**** Raw data

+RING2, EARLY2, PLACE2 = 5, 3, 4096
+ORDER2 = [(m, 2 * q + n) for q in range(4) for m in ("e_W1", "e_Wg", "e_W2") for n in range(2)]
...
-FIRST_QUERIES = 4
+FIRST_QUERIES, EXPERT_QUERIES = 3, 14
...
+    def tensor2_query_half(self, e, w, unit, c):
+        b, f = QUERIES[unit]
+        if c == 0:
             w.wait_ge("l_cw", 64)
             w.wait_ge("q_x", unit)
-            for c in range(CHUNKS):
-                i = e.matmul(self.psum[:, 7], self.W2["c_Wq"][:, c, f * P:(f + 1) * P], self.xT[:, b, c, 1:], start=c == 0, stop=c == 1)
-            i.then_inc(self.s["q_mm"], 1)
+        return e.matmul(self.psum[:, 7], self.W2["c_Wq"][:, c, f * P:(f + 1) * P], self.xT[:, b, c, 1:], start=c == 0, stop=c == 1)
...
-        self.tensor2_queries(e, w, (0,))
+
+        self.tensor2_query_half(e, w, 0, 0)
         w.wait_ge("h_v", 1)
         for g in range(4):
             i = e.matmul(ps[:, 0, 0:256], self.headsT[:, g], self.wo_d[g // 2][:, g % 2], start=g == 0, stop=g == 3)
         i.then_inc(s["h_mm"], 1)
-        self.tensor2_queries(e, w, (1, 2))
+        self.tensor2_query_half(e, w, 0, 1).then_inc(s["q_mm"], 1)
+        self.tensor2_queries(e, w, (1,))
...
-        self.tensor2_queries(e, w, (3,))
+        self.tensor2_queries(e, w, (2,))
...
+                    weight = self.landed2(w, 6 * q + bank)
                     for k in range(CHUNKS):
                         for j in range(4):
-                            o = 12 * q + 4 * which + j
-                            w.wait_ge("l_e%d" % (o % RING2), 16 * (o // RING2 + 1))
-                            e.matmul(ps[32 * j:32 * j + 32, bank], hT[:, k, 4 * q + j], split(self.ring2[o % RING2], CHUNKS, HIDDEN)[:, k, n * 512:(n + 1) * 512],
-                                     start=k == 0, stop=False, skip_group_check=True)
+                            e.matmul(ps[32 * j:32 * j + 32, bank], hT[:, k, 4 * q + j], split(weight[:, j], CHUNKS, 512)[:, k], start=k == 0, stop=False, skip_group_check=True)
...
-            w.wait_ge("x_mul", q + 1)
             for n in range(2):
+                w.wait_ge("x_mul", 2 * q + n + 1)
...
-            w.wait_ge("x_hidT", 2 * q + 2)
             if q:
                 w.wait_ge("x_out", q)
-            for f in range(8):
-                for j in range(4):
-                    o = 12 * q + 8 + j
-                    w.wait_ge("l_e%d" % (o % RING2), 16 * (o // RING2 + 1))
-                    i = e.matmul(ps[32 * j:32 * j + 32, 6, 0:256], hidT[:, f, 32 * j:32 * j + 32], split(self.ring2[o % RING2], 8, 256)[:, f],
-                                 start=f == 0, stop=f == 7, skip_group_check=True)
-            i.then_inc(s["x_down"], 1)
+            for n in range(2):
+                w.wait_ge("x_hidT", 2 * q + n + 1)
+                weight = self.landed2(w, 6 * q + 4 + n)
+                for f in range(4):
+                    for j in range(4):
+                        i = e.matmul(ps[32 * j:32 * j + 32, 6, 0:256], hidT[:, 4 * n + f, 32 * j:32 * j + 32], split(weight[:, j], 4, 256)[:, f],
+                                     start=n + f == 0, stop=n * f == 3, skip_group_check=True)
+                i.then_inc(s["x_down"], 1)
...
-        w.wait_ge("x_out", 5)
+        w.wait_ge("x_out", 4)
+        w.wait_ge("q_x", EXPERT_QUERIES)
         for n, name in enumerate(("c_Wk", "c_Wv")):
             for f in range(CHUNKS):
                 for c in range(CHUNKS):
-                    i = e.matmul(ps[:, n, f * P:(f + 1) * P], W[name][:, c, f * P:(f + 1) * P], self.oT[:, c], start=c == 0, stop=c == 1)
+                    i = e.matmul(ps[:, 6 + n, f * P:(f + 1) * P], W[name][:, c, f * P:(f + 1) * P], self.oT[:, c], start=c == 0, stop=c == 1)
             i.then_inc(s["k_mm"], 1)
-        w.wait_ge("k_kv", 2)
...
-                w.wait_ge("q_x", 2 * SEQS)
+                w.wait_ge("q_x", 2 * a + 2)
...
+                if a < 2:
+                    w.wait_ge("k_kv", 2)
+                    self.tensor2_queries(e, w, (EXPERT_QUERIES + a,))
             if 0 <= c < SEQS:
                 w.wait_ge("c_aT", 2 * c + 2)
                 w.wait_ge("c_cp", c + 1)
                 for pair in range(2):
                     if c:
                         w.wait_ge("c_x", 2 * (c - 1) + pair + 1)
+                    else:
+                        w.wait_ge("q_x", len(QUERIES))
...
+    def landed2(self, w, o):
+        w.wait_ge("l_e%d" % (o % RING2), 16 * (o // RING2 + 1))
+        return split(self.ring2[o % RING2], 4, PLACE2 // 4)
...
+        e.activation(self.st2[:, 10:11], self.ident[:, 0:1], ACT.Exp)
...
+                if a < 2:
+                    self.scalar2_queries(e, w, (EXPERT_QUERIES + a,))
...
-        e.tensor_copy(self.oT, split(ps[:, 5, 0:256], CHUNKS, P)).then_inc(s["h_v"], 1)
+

********

Try it:
Line by line, retype the entire listing exactly.

Task answer:
+RING2, EARLY2, PLACE2 = 5, 3, 4096
+ORDER2 = [(m, 2 * q + n) for q in range(4) for m in ("e_W1", "e_Wg", "e_W2") for n in range(2)]
...
-FIRST_QUERIES = 4
+FIRST_QUERIES, EXPERT_QUERIES = 3, 14
...
+    def tensor2_query_half(self, e, w, unit, c):
+        b, f = QUERIES[unit]
+        if c == 0:
             w.wait_ge("l_cw", 64)
             w.wait_ge("q_x", unit)
-            for c in range(CHUNKS):
-                i = e.matmul(self.psum[:, 7], self.W2["c_Wq"][:, c, f * P:(f + 1) * P], self.xT[:, b, c, 1:], start=c == 0, stop=c == 1)
-            i.then_inc(self.s["q_mm"], 1)
+        return e.matmul(self.psum[:, 7], self.W2["c_Wq"][:, c, f * P:(f + 1) * P], self.xT[:, b, c, 1:], start=c == 0, stop=c == 1)
...
-        self.tensor2_queries(e, w, (0,))
+
+        self.tensor2_query_half(e, w, 0, 0)
         w.wait_ge("h_v", 1)
         for g in range(4):
             i = e.matmul(ps[:, 0, 0:256], self.headsT[:, g], self.wo_d[g // 2][:, g % 2], start=g == 0, stop=g == 3)
         i.then_inc(s["h_mm"], 1)
-        self.tensor2_queries(e, w, (1, 2))
+        self.tensor2_query_half(e, w, 0, 1).then_inc(s["q_mm"], 1)
+        self.tensor2_queries(e, w, (1,))
...
-        self.tensor2_queries(e, w, (3,))
+        self.tensor2_queries(e, w, (2,))
...
+                    weight = self.landed2(w, 6 * q + bank)
                     for k in range(CHUNKS):
                         for j in range(4):
-                            o = 12 * q + 4 * which + j
-                            w.wait_ge("l_e%d" % (o % RING2), 16 * (o // RING2 + 1))
-                            e.matmul(ps[32 * j:32 * j + 32, bank], hT[:, k, 4 * q + j], split(self.ring2[o % RING2], CHUNKS, HIDDEN)[:, k, n * 512:(n + 1) * 512],
-                                     start=k == 0, stop=False, skip_group_check=True)
+                            e.matmul(ps[32 * j:32 * j + 32, bank], hT[:, k, 4 * q + j], split(weight[:, j], CHUNKS, 512)[:, k], start=k == 0, stop=False, skip_group_check=True)
...
-            w.wait_ge("x_mul", q + 1)
             for n in range(2):
+                w.wait_ge("x_mul", 2 * q + n + 1)
...
-            w.wait_ge("x_hidT", 2 * q + 2)
             if q:
                 w.wait_ge("x_out", q)
-            for f in range(8):
-                for j in range(4):
-                    o = 12 * q + 8 + j
-                    w.wait_ge("l_e%d" % (o % RING2), 16 * (o // RING2 + 1))
-                    i = e.matmul(ps[32 * j:32 * j + 32, 6, 0:256], hidT[:, f, 32 * j:32 * j + 32], split(self.ring2[o % RING2], 8, 256)[:, f],
-                                 start=f == 0, stop=f == 7, skip_group_check=True)
-            i.then_inc(s["x_down"], 1)
+            for n in range(2):
+                w.wait_ge("x_hidT", 2 * q + n + 1)
+                weight = self.landed2(w, 6 * q + 4 + n)
+                for f in range(4):
+                    for j in range(4):
+                        i = e.matmul(ps[32 * j:32 * j + 32, 6, 0:256], hidT[:, 4 * n + f, 32 * j:32 * j + 32], split(weight[:, j], 4, 256)[:, f],
+                                     start=n + f == 0, stop=n * f == 3, skip_group_check=True)
+                i.then_inc(s["x_down"], 1)
...
-        w.wait_ge("x_out", 5)
+        w.wait_ge("x_out", 4)
+        w.wait_ge("q_x", EXPERT_QUERIES)
         for n, name in enumerate(("c_Wk", "c_Wv")):
             for f in range(CHUNKS):
                 for c in range(CHUNKS):
-                    i = e.matmul(ps[:, n, f * P:(f + 1) * P], W[name][:, c, f * P:(f + 1) * P], self.oT[:, c], start=c == 0, stop=c == 1)
+                    i = e.matmul(ps[:, 6 + n, f * P:(f + 1) * P], W[name][:, c, f * P:(f + 1) * P], self.oT[:, c], start=c == 0, stop=c == 1)
             i.then_inc(s["k_mm"], 1)
-        w.wait_ge("k_kv", 2)
...
-                w.wait_ge("q_x", 2 * SEQS)
+                w.wait_ge("q_x", 2 * a + 2)
...
+                if a < 2:
+                    w.wait_ge("k_kv", 2)
+                    self.tensor2_queries(e, w, (EXPERT_QUERIES + a,))
             if 0 <= c < SEQS:
                 w.wait_ge("c_aT", 2 * c + 2)
                 w.wait_ge("c_cp", c + 1)
                 for pair in range(2):
                     if c:
                         w.wait_ge("c_x", 2 * (c - 1) + pair + 1)
+                    else:
+                        w.wait_ge("q_x", len(QUERIES))
...
+    def landed2(self, w, o):
+        w.wait_ge("l_e%d" % (o % RING2), 16 * (o // RING2 + 1))
+        return split(self.ring2[o % RING2], 4, PLACE2 // 4)
...
+        e.activation(self.st2[:, 10:11], self.ident[:, 0:1], ACT.Exp)
...
+                if a < 2:
+                    self.scalar2_queries(e, w, (EXPERT_QUERIES + a,))
...
-        e.tensor_copy(self.oT, split(ps[:, 5, 0:256], CHUNKS, P)).then_inc(s["h_v"], 1)
+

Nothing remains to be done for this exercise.